A Binance Research report on market activity for March 2026 revealed a quiet but significant transformation in the Ethereum ecosystem. Layer 2 (L2) scaling solutions, long positioned as the definitive answer to the network's congestion and cost problems, are now navigating a very different landscape than the one that made them essential.
The report found that the ratio of daily active users on L2 networks versus Ethereum's base layer (L1) dropped from a peak of 10.43 in June 2025 to just 1.12 in February 2026 — a 68% year-over-year contraction that goes well beyond statistical noise.
What's actually happening?
The original L2 narrative was straightforward and compelling: Ethereum-level security, but faster and cheaper. That pitch worked as long as the base layer had clear technical limitations. But the ecosystem didn't stand still.
The advancement of zkVMs and progress on Ethereum's scalability roadmap — targeting up to 10,000 transactions per second — are steadily eroding the advantages that once made L2s indispensable. Add to that Vitalik Buterin's own public questioning of the role Layer 2 networks should play within the ecosystem, and the picture becomes clear: what was once an obvious competitive edge now requires a more nuanced justification.
Fragmentation as a signal
One of the most telling cases is Base, one of the most active L2 networks in the market. The network chose to break away from Optimism's shared Superchain model to build its own independent architecture. The reason is straightforward: Base had come to represent nearly 94% of sequencer revenue within the Optimism ecosystem. When a network generates that level of value, the incentive to share it diminishes.
This isn't an isolated move. It reflects a broader trend: projects that reach sufficient adoption tend to build their own infrastructure to capture greater economic value, rather than relying on generalist platforms.
Higher mobility, lower loyalty
Another relevant data point is the increase in cross-network mobility. Users and applications are migrating more freely between ecosystems, prioritizing efficiency and cost over loyalty to any specific chain. This puts pressure on any L2 that fails to differentiate itself clearly.
L2s are no longer seen as a uniform bet. They are now evaluated on a case-by-case basis, judged by their ability to generate real value, sustain viable economic models, and retain users over time.

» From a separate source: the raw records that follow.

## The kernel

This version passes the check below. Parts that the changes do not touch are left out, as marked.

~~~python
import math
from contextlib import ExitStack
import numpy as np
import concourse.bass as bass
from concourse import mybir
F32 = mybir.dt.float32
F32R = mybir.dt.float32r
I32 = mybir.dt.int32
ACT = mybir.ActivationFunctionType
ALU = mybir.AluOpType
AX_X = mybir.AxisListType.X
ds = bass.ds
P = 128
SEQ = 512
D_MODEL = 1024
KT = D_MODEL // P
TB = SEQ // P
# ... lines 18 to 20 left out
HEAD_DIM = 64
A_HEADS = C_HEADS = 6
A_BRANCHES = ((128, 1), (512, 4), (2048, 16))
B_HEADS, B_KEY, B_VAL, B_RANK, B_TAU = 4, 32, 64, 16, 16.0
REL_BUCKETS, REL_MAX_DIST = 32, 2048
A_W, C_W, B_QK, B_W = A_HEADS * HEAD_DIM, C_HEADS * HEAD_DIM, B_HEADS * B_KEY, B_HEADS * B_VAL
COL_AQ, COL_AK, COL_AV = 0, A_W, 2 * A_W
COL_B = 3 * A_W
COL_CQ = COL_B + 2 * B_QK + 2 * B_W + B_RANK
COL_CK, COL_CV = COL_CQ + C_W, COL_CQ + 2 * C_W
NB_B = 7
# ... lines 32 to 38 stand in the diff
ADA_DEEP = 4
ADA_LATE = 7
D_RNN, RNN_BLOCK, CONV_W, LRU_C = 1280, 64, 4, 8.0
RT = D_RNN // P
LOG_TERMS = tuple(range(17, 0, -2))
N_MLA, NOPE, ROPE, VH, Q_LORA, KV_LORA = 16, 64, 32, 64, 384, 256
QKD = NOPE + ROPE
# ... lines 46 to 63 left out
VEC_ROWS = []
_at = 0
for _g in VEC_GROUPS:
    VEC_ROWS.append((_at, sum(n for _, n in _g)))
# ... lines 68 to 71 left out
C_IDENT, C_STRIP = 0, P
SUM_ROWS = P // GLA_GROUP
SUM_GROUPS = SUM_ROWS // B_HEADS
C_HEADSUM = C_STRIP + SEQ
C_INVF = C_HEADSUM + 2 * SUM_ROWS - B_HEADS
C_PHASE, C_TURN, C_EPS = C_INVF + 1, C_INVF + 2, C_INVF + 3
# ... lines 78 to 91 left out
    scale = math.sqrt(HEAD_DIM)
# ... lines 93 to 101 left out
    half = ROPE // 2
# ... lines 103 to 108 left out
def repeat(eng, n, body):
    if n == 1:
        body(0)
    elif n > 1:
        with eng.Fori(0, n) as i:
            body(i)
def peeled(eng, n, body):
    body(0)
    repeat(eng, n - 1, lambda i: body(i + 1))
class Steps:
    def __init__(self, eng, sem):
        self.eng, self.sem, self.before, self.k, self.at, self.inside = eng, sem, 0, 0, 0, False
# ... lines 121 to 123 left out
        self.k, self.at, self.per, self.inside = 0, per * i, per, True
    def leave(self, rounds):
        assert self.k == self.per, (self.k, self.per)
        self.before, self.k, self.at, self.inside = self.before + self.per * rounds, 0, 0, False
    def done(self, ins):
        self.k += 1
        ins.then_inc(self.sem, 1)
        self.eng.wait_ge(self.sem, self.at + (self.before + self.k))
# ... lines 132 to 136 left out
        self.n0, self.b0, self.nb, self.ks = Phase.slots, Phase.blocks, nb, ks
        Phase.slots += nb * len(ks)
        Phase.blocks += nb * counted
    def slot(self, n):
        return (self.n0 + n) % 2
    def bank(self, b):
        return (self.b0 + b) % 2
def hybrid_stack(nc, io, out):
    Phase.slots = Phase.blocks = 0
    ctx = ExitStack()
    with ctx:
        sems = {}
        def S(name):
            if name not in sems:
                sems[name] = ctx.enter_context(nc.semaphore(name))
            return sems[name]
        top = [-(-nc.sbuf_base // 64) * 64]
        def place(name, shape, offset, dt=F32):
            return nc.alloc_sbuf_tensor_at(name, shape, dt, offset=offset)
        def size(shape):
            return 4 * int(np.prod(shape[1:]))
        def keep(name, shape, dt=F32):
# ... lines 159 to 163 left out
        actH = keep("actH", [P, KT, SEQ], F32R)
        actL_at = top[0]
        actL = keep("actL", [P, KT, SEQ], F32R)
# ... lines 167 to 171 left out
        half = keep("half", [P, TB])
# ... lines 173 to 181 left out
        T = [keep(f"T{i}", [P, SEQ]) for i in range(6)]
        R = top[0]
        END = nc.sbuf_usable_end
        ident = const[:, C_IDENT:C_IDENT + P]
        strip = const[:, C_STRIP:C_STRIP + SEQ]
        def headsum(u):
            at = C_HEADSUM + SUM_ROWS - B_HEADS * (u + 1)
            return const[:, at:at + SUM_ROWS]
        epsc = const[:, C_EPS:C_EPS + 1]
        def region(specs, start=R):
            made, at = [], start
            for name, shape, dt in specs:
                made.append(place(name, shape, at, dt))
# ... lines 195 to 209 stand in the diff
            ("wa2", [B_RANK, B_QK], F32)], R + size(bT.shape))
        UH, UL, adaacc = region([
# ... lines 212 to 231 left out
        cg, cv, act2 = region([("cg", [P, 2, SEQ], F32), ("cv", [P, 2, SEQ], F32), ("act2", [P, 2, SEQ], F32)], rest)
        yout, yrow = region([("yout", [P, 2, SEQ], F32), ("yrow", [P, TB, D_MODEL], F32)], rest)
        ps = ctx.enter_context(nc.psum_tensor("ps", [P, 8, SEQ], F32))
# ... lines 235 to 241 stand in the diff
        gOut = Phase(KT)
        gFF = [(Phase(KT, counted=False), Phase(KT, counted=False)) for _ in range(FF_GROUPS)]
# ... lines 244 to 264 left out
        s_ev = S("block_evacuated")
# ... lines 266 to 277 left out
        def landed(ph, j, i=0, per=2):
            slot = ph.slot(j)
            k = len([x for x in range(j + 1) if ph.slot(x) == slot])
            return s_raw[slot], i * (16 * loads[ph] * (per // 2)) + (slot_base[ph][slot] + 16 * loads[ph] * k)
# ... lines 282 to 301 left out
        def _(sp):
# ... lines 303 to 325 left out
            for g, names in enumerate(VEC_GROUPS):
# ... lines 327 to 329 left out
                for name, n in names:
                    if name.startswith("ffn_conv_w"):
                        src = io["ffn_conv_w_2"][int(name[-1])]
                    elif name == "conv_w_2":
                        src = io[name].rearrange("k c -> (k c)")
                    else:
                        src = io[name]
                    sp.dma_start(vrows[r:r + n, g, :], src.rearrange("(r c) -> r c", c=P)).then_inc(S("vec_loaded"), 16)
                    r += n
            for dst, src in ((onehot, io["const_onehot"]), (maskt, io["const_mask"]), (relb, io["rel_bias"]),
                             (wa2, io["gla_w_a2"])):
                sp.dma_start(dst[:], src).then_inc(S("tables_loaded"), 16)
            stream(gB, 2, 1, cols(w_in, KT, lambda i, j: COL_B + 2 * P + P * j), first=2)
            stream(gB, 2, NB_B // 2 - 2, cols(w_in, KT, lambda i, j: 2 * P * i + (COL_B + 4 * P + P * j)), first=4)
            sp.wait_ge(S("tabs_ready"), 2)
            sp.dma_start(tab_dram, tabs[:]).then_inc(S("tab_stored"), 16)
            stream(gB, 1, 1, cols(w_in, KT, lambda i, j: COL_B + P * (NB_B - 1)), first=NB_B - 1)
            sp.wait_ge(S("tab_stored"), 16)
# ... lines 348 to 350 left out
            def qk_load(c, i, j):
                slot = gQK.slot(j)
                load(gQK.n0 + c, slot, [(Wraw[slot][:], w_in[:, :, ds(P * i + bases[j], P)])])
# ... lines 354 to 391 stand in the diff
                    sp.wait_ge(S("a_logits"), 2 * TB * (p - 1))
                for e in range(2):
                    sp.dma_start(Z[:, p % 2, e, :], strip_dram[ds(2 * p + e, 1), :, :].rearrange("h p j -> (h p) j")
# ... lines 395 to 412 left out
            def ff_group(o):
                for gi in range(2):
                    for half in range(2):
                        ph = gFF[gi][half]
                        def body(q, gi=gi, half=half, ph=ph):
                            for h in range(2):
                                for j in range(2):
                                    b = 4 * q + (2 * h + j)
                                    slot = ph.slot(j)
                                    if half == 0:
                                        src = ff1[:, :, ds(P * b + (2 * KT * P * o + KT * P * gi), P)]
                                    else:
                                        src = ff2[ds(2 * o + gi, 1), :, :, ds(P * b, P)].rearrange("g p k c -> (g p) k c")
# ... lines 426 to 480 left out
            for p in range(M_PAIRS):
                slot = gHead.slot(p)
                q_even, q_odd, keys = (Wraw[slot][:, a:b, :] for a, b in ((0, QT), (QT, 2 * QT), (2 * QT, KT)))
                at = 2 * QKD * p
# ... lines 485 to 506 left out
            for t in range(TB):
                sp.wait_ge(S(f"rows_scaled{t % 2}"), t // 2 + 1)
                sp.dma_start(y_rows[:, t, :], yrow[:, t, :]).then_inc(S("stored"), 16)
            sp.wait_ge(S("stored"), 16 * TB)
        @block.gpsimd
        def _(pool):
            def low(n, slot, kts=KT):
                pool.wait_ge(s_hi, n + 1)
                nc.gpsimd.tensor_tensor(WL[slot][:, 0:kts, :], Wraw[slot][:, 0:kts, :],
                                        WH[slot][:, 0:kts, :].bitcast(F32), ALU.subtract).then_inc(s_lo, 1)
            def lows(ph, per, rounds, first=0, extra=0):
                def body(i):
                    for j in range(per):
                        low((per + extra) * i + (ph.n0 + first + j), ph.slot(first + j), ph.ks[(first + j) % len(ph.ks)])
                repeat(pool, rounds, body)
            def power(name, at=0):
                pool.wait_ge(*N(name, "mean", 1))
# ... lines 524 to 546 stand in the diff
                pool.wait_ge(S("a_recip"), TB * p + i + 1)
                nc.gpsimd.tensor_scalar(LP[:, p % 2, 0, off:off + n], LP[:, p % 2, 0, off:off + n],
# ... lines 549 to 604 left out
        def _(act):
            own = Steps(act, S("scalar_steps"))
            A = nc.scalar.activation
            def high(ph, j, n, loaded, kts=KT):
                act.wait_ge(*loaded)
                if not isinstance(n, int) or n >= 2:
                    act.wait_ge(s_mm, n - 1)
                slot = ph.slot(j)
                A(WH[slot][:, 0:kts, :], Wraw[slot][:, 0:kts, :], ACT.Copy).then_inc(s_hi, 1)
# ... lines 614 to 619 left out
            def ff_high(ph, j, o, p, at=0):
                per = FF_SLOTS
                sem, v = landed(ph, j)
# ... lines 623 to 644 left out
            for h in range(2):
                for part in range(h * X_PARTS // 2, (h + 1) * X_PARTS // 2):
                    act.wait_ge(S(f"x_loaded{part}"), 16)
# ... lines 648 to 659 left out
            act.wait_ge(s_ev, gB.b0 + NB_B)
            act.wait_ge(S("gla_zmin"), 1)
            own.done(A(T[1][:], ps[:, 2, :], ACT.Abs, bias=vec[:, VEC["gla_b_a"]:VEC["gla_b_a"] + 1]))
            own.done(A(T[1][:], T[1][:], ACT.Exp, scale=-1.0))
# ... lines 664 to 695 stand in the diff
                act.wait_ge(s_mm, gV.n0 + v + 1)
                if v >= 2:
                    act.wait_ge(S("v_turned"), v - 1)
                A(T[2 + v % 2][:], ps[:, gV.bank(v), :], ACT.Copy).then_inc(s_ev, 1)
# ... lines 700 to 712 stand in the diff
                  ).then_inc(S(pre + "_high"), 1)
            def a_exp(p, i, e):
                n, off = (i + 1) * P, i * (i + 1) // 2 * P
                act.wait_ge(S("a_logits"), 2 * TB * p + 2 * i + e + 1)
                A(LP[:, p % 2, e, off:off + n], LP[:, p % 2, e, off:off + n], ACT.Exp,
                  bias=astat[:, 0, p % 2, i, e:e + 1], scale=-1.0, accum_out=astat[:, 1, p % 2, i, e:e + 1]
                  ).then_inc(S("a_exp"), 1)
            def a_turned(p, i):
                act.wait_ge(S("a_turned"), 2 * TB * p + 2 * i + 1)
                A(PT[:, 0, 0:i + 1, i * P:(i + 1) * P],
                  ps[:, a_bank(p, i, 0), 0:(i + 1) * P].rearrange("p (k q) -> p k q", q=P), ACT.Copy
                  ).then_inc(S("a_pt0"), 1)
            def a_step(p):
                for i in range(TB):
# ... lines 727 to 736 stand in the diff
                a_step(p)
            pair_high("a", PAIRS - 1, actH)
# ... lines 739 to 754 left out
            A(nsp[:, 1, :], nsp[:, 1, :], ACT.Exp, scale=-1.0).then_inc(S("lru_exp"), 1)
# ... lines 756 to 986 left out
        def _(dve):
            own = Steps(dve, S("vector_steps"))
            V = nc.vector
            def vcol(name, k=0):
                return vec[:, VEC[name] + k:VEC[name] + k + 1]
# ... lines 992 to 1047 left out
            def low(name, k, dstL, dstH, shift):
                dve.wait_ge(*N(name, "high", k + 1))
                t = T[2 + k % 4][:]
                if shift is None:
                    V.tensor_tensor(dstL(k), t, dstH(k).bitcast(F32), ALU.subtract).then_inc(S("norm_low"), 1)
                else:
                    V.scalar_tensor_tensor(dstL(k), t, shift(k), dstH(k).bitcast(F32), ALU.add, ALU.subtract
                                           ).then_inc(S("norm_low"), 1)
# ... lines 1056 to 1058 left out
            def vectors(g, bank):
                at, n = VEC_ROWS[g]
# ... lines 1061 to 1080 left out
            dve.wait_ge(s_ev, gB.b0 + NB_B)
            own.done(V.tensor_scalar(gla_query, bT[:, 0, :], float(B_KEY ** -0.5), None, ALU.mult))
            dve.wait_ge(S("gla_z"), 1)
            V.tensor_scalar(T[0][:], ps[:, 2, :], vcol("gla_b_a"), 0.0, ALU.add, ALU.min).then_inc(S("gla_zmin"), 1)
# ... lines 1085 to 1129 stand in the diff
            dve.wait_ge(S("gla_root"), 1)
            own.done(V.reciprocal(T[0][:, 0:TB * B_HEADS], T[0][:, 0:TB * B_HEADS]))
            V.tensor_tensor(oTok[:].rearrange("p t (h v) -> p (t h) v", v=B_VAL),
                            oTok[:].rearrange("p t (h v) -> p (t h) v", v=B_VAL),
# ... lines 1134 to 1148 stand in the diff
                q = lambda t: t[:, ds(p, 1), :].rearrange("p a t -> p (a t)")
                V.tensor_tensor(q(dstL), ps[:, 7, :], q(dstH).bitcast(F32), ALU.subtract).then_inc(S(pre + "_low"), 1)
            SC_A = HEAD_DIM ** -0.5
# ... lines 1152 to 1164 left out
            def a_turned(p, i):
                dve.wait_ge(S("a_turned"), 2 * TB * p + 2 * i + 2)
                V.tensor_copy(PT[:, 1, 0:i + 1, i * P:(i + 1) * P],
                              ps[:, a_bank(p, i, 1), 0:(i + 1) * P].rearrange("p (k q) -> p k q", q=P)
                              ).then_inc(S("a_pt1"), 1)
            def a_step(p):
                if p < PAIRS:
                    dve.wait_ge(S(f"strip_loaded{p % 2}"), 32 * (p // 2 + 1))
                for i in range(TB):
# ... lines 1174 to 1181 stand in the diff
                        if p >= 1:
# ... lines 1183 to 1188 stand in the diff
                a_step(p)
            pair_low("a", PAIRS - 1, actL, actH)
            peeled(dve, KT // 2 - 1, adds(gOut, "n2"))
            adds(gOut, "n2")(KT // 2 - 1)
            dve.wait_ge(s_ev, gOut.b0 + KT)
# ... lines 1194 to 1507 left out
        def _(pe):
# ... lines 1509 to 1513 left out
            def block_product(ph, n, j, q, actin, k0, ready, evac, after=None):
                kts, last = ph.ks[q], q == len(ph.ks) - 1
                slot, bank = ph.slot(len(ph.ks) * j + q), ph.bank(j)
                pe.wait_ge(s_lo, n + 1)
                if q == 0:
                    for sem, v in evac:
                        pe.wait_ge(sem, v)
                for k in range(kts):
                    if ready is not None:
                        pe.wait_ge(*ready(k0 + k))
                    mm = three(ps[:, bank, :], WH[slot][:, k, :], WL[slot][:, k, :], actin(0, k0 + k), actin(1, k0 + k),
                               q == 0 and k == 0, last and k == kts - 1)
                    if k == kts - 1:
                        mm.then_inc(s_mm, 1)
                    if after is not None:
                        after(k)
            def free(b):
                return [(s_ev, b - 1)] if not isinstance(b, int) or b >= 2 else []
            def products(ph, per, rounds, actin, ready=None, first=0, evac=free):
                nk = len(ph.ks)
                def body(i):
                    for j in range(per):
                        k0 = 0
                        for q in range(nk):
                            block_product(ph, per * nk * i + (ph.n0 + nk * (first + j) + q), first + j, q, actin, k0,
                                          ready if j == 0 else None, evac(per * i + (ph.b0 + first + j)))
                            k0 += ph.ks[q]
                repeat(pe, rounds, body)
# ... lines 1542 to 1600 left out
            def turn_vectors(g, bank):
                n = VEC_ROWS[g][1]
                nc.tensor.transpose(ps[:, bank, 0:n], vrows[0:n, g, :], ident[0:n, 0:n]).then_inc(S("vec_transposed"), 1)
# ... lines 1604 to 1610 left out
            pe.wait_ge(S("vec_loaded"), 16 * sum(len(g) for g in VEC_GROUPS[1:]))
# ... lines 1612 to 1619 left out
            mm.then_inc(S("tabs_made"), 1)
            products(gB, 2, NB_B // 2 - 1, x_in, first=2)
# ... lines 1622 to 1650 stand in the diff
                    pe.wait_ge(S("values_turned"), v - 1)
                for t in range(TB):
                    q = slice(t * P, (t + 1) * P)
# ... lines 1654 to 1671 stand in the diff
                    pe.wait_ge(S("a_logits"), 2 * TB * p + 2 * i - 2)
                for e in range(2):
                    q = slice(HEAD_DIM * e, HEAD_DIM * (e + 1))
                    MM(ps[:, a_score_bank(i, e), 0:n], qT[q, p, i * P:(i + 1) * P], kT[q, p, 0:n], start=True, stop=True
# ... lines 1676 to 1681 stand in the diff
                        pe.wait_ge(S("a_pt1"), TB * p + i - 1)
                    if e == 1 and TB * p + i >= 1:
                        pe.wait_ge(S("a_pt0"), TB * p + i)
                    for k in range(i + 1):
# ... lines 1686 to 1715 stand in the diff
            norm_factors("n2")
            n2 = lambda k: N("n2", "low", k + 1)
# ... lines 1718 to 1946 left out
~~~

A sector evolving, not collapsing
What happened in the first months of 2026 doesn't mark the end of Layer 2 networks — it marks the close of their first chapter. Early models are being rethought in response to new technological and market conditions, which is a natural part of any technology's maturation cycle.
For those operating or investing in this space, the moment demands attention: the rules of the game are shifting, and those who understand the new landscape first will hold a meaningful advantage.